A sabiendas de que perdería las elecciones y ya sin siquiera fingir que gobernaba, el PRI de Peña se convirtió en una suerte de lapa o de parásito omnipresente: una industria familiar dedicada a chuparse el presupuesto, a apoderarse de cuantos recursos fuera posible para lo que vendría después: su travesía del desierto. El botín obtenido con la Estafa Maestra no les garantizaría impunidad absoluta, pero en un país como México -como el México que el PRI construyó- confiaban en que esa riqueza los salvaría de casi todo.

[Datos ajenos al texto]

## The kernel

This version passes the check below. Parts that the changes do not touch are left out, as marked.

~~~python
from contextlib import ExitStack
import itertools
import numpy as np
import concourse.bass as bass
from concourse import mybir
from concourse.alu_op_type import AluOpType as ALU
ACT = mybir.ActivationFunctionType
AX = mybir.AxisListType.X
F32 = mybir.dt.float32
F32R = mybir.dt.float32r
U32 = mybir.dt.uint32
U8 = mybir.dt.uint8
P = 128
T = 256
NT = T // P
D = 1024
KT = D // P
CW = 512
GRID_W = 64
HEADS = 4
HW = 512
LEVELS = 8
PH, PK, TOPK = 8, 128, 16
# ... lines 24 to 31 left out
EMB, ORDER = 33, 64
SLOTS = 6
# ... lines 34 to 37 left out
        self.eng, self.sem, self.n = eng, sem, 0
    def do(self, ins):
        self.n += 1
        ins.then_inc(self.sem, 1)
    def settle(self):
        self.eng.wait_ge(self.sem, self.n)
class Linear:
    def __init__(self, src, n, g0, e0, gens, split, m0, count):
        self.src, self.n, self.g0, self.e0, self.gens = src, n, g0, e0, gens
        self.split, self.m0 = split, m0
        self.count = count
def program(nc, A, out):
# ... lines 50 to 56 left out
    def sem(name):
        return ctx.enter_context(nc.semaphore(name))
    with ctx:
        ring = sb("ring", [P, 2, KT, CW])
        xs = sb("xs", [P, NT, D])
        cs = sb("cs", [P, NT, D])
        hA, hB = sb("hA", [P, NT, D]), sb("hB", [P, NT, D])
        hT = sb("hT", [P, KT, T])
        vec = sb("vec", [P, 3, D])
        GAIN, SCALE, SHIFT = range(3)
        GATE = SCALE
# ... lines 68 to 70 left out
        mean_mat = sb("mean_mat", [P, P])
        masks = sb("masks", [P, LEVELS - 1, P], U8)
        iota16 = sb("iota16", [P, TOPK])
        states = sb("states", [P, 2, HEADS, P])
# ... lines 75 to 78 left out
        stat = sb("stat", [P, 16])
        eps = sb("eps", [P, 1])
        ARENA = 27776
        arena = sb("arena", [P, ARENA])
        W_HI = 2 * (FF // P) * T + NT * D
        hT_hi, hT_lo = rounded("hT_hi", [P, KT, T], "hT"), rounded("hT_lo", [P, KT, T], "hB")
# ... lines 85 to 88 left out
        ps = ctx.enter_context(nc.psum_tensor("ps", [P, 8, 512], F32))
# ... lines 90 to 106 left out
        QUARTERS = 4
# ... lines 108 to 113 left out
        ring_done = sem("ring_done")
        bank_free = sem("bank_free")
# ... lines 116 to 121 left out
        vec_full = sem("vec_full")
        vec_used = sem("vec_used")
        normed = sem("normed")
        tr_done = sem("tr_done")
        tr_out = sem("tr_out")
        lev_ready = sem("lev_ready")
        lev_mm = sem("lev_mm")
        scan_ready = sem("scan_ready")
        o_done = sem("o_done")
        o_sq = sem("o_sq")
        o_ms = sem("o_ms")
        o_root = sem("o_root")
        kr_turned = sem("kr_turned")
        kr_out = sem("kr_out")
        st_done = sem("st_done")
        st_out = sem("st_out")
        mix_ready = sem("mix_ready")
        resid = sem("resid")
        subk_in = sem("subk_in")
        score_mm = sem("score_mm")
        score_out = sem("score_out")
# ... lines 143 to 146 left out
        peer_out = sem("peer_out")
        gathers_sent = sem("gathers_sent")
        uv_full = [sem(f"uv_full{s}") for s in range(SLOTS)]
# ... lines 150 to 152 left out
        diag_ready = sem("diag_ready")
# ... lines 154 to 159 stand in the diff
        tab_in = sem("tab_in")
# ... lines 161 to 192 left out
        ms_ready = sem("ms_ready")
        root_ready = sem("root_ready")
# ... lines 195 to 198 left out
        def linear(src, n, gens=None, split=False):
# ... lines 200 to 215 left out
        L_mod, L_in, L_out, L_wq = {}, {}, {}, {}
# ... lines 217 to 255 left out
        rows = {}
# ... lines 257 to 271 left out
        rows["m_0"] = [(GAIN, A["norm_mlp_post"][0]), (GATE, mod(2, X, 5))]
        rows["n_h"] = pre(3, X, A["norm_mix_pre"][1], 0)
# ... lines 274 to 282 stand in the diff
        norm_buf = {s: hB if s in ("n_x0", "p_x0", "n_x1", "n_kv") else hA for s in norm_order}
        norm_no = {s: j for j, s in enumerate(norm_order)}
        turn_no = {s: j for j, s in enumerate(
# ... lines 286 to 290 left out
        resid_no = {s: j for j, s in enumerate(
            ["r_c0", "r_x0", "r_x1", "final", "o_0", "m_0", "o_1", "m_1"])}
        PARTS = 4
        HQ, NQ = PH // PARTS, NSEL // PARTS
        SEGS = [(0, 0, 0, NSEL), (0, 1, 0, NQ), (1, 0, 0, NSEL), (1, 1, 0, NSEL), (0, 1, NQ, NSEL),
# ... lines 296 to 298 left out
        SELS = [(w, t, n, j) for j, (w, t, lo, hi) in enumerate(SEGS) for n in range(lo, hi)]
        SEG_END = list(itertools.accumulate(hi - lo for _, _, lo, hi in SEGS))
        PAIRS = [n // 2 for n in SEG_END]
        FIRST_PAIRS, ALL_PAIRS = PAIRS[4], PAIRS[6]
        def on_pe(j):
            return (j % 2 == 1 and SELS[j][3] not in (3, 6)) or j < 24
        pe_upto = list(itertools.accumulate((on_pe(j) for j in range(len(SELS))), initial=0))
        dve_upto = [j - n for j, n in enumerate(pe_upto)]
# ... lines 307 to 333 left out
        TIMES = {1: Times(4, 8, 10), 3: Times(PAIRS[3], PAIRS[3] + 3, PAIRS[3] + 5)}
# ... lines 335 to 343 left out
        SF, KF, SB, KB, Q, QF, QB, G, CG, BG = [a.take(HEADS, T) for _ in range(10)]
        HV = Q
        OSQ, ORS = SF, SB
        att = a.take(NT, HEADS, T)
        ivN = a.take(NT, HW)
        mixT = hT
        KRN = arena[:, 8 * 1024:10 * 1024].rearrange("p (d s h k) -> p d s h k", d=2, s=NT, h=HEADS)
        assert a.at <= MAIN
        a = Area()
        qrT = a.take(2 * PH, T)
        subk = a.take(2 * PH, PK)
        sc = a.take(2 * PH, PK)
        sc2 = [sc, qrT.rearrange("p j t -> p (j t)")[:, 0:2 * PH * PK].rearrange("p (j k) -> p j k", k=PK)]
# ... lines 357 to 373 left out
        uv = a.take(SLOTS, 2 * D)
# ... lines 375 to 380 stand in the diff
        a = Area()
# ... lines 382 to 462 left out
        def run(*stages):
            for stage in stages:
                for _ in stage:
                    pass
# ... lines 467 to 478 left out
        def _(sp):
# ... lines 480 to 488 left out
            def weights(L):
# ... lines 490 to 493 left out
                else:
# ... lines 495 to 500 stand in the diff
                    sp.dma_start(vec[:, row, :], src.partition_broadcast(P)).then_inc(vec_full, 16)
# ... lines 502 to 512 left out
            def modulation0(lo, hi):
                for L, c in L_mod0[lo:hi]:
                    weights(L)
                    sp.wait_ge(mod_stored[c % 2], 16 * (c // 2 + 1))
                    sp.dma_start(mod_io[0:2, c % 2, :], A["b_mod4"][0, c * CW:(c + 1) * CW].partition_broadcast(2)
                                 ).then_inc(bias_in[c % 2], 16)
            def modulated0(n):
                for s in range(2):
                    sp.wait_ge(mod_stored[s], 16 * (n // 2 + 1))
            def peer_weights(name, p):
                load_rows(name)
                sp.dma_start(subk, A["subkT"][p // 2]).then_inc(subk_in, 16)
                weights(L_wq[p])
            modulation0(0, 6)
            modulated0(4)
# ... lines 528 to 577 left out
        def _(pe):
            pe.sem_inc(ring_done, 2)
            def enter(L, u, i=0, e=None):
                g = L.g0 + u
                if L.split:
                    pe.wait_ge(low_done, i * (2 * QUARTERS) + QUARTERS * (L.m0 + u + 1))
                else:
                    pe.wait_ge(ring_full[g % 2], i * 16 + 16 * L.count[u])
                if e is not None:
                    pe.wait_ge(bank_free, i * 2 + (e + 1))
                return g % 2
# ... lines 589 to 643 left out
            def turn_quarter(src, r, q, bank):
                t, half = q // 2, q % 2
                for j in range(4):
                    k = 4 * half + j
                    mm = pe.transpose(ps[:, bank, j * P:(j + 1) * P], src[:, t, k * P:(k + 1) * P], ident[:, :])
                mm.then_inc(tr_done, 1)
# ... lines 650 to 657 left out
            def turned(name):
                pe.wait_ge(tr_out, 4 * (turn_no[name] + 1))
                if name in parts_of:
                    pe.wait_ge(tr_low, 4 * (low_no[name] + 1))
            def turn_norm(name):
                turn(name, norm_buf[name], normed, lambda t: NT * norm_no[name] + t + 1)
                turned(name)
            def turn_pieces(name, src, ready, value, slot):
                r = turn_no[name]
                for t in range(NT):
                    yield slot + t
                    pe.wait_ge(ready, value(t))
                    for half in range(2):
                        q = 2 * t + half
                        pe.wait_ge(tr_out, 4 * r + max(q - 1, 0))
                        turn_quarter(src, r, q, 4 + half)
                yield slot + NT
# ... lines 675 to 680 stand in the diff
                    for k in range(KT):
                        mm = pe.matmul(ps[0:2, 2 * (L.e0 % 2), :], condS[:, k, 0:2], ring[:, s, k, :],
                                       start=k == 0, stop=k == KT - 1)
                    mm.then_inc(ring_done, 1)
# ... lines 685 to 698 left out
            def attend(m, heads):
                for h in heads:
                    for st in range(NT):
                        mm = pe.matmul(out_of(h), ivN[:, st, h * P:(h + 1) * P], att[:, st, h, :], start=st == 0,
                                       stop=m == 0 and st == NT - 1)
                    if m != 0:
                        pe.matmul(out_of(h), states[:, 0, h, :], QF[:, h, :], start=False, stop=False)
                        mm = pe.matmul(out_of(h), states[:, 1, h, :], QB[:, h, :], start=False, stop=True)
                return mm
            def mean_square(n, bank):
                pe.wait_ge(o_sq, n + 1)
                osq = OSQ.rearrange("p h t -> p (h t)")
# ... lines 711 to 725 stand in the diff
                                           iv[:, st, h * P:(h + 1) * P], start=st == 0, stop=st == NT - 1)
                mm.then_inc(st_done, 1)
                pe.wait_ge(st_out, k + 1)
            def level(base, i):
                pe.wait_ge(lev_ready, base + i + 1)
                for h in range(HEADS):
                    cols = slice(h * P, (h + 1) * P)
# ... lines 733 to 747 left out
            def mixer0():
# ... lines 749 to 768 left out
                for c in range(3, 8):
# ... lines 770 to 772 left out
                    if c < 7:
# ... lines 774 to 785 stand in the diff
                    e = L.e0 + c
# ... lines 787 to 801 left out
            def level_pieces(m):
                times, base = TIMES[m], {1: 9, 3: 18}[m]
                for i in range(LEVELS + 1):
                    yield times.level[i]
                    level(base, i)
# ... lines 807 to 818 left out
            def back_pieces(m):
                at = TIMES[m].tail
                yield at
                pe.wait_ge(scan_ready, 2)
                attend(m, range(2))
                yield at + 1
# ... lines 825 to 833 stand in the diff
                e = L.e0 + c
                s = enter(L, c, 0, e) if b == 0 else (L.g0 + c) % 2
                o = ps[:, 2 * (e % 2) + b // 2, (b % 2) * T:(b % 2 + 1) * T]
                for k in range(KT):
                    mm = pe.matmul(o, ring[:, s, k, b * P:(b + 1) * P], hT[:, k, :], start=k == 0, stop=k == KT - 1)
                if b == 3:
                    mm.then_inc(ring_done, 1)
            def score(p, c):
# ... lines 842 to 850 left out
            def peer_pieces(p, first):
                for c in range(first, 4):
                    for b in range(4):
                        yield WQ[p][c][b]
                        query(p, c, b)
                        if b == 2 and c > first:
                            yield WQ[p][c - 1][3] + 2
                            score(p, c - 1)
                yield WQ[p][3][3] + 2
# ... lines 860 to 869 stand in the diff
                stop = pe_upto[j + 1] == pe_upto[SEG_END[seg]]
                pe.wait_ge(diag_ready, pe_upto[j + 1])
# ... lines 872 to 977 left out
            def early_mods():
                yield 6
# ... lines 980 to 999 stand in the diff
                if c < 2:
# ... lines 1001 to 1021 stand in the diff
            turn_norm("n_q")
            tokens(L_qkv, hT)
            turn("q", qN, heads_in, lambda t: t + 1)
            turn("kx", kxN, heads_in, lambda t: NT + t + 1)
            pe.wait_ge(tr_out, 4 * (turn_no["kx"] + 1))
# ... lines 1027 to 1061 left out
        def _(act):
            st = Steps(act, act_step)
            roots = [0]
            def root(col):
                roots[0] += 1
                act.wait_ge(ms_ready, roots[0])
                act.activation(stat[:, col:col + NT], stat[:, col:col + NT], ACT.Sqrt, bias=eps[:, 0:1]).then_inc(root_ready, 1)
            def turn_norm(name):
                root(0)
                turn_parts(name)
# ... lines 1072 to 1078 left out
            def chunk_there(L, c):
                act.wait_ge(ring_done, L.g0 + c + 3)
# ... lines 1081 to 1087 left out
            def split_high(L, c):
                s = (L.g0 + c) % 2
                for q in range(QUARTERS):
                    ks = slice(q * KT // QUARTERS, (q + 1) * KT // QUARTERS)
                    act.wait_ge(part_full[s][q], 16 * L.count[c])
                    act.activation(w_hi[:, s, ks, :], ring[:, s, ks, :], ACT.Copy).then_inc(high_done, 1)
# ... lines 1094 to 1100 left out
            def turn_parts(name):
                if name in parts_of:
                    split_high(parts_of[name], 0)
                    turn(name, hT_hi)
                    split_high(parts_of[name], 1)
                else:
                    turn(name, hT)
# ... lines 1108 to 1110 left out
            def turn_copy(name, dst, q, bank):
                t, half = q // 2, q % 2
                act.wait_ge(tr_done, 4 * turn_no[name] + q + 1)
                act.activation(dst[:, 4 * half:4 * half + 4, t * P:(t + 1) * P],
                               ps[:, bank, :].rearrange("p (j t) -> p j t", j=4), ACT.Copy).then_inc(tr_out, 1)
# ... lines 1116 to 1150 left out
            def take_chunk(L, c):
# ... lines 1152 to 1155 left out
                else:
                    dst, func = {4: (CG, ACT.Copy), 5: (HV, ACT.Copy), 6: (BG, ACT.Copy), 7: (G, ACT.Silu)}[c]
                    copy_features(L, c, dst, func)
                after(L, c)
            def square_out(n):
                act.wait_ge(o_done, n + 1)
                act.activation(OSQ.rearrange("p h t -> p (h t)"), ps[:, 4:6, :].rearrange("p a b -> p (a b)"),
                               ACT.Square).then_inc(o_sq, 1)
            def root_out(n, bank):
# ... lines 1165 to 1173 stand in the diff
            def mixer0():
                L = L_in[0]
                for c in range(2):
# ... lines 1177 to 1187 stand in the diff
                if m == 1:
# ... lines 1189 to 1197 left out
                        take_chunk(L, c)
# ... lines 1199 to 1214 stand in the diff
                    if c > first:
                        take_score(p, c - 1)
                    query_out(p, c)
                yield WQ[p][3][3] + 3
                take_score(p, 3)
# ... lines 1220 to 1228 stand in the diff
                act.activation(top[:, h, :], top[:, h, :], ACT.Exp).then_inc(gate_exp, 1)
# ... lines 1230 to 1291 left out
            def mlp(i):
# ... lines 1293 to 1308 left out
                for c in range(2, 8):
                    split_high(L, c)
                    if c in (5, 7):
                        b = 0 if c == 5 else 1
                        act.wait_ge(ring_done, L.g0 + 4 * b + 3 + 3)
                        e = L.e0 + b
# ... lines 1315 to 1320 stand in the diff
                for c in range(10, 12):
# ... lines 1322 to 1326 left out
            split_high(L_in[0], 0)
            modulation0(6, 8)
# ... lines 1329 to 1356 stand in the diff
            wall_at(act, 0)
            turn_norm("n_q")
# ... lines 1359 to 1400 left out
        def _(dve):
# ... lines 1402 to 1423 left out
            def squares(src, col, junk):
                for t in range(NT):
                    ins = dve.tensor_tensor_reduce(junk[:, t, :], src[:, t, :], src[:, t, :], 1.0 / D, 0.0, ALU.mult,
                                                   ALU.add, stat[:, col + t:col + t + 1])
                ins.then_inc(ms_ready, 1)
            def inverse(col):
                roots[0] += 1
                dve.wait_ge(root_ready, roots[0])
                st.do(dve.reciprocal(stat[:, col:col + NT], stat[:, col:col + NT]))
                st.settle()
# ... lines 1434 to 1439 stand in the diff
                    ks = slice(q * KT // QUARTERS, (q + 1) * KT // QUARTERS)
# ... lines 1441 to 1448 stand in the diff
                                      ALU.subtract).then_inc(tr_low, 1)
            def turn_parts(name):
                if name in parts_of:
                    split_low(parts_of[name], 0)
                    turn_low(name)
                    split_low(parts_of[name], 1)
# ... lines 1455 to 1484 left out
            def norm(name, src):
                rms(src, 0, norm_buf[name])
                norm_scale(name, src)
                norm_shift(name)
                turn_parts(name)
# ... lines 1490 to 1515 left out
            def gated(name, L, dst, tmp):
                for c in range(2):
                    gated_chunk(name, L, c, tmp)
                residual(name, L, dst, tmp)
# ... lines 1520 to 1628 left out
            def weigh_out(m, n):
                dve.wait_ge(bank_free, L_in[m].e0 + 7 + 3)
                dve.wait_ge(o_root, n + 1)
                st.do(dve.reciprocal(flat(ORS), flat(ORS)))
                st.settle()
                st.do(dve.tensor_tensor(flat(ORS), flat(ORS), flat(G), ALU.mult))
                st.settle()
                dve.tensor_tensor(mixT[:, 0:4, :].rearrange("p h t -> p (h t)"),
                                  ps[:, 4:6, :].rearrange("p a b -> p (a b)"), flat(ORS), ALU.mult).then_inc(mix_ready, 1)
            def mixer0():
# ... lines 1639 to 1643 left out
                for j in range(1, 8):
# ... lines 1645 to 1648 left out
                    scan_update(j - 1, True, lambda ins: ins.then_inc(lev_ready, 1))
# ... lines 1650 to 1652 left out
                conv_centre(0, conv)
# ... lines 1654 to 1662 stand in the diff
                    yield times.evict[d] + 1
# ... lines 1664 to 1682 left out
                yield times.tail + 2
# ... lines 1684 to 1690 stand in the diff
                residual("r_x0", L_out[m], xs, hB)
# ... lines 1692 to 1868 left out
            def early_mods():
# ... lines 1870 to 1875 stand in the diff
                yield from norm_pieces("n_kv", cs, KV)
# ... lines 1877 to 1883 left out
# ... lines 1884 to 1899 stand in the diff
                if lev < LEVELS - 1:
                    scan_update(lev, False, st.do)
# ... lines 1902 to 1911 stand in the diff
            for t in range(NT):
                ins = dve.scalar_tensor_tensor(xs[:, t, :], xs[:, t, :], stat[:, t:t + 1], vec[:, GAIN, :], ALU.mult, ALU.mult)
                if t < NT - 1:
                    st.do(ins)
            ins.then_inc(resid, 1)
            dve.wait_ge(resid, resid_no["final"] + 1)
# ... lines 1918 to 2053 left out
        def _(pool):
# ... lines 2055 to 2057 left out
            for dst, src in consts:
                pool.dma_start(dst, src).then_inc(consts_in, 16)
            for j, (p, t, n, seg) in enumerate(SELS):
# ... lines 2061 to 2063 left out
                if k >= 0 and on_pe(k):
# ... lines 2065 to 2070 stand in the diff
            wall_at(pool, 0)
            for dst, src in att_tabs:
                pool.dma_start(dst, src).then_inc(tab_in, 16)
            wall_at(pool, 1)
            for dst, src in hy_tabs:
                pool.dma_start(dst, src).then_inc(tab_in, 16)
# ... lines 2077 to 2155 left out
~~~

A partir de ese momento, empezó su penoso proceso de liquidación, a manos tanto de sus propios cuadros como de su principal enemigo, López Obrador. A inicios del 2018, el PRI era una empresa en bancarrota, pero dueña de algunos jugosos activos: cierta visibilidad de marca; un porcentaje de clientes nostálgicos o apapachados en los estados que aún controlaban; un puñado de ejecutivos con experiencia (así fueran las peores experiencias); y atractivas cuentas bancarias. Astutamente, AMLO apenas tardó en apoderarse de esos bienes mostrencos: capturó a la mayor parte de sus votantes, recontrató a muchos de sus dirigentes y se dedicó a hostigar a quienes se obstinaron en quedarse adentro (o no tuvieron otro remedio).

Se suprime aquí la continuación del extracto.